Don't wait until 2026 to realize you missed the critical shift. Subscribe now for cutting-edge cybersecurity insights that keep you ahead of evolving threats.
#cybersecurity #deepfake #quantumcomputing #AI #infosec #ethicalhacking #cyberdefense #2025yearinreview
Hi, I'm Joshua Schmidt, and welcome back to the audit. As we close out the year, I wanted to take a beat and look back at some of the conversations that really stuck with us. The episodes that made us think differently, the guests who challenged our assumptions, and the moments where we realized cybersecurity isn't just evolving, it's fundamentally transforming. This is our 2025 year in review. Okay, for our first clip, I wanted to share something from episode 72 of the audit that honestly changed how I think about hiring. We sat down with Justin Marciano and Paul Van from Valydia to talk about the deepfake workforce. And this isn't just some distant threat. This is happening right now. Now, towards the end of our conversation, they showed us just how ridiculously easy it is to create a convincing deepfake for a job interview. We're talking minutes, not hours. And the implications? Well, they're staggering. We're looking at national security threats, intellectual property theft, and entire industries vulnerable to infiltration. So settle in and let's take a look back at a year that proved one thing beyond any doubt. In cybersecurity, standing still means falling behind. Let's dive in. Logged back in here on the audit to um to talk with uh I don't know. Who are we talking to today, fellas?

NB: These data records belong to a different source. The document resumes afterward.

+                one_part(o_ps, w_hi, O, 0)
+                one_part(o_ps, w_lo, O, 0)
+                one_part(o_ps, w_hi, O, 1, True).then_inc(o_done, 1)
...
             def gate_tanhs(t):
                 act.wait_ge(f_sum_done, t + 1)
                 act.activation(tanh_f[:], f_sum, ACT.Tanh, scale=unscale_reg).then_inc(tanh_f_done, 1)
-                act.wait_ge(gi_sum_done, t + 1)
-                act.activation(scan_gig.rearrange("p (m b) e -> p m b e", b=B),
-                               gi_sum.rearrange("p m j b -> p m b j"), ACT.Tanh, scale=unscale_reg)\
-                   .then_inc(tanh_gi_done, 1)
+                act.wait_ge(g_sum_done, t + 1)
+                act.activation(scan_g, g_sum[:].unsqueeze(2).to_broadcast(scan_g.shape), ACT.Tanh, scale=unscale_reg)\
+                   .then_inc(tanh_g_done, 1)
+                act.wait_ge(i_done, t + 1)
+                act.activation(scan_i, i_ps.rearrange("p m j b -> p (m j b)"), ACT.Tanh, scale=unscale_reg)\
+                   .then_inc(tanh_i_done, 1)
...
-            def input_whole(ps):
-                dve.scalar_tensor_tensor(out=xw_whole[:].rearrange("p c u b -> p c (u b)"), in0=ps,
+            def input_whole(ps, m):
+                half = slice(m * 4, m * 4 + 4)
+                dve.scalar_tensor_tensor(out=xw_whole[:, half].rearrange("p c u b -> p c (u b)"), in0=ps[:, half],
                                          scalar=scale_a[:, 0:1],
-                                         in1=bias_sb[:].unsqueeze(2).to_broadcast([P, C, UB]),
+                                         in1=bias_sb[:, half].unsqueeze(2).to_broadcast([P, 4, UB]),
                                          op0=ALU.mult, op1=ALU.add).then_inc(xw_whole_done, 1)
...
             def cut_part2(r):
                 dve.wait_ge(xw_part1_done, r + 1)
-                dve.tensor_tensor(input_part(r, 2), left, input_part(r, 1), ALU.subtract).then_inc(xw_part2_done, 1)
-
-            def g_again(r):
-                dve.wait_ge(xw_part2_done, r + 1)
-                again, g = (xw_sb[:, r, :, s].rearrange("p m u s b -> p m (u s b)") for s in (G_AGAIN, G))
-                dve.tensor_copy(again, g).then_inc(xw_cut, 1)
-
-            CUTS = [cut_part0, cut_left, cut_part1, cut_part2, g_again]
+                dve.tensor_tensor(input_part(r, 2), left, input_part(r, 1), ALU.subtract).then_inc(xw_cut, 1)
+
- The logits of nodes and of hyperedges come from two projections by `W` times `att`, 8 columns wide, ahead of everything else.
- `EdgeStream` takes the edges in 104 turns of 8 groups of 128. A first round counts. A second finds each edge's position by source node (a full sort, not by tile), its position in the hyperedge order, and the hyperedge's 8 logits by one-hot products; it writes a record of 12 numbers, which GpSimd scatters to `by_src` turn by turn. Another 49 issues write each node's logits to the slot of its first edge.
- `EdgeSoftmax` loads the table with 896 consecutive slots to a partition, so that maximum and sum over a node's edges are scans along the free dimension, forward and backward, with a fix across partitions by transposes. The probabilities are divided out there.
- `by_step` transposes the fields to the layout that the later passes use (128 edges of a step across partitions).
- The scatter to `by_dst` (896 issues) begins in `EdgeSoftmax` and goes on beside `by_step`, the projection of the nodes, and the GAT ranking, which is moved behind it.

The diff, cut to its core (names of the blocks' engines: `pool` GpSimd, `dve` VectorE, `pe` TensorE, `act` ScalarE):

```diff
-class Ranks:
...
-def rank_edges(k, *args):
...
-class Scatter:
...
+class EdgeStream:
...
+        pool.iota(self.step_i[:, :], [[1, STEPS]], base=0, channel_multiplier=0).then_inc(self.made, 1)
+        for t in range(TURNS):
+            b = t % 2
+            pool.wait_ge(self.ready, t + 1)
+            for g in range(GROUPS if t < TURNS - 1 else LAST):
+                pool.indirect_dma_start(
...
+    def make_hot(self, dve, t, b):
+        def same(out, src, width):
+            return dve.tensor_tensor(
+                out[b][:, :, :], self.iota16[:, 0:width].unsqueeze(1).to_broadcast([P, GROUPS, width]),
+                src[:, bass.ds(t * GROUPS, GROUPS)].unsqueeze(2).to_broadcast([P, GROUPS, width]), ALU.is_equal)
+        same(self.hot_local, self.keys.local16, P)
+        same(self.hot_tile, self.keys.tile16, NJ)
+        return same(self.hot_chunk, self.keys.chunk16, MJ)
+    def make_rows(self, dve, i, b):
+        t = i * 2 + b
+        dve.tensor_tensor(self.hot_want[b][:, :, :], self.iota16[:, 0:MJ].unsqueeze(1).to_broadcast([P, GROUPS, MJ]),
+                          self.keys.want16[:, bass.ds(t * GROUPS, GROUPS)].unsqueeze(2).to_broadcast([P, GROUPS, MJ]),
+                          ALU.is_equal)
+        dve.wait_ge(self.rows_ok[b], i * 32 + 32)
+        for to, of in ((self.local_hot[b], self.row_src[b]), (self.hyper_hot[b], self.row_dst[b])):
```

Justin Marciano:Who do we have? Uh it's Justin Marciana here in uh in a different body in my roommate's body. Shout out, shout out Edward Masarro. Um sorry for putting you on the podcast here. Uh, but uh did give me permission to use your name, image, and likeness.
Paul Vann:Uh so here we are. And then we've got uh we've got me as Justin Marciano here, uh a live deepfake we prepared uh a little bit before this call.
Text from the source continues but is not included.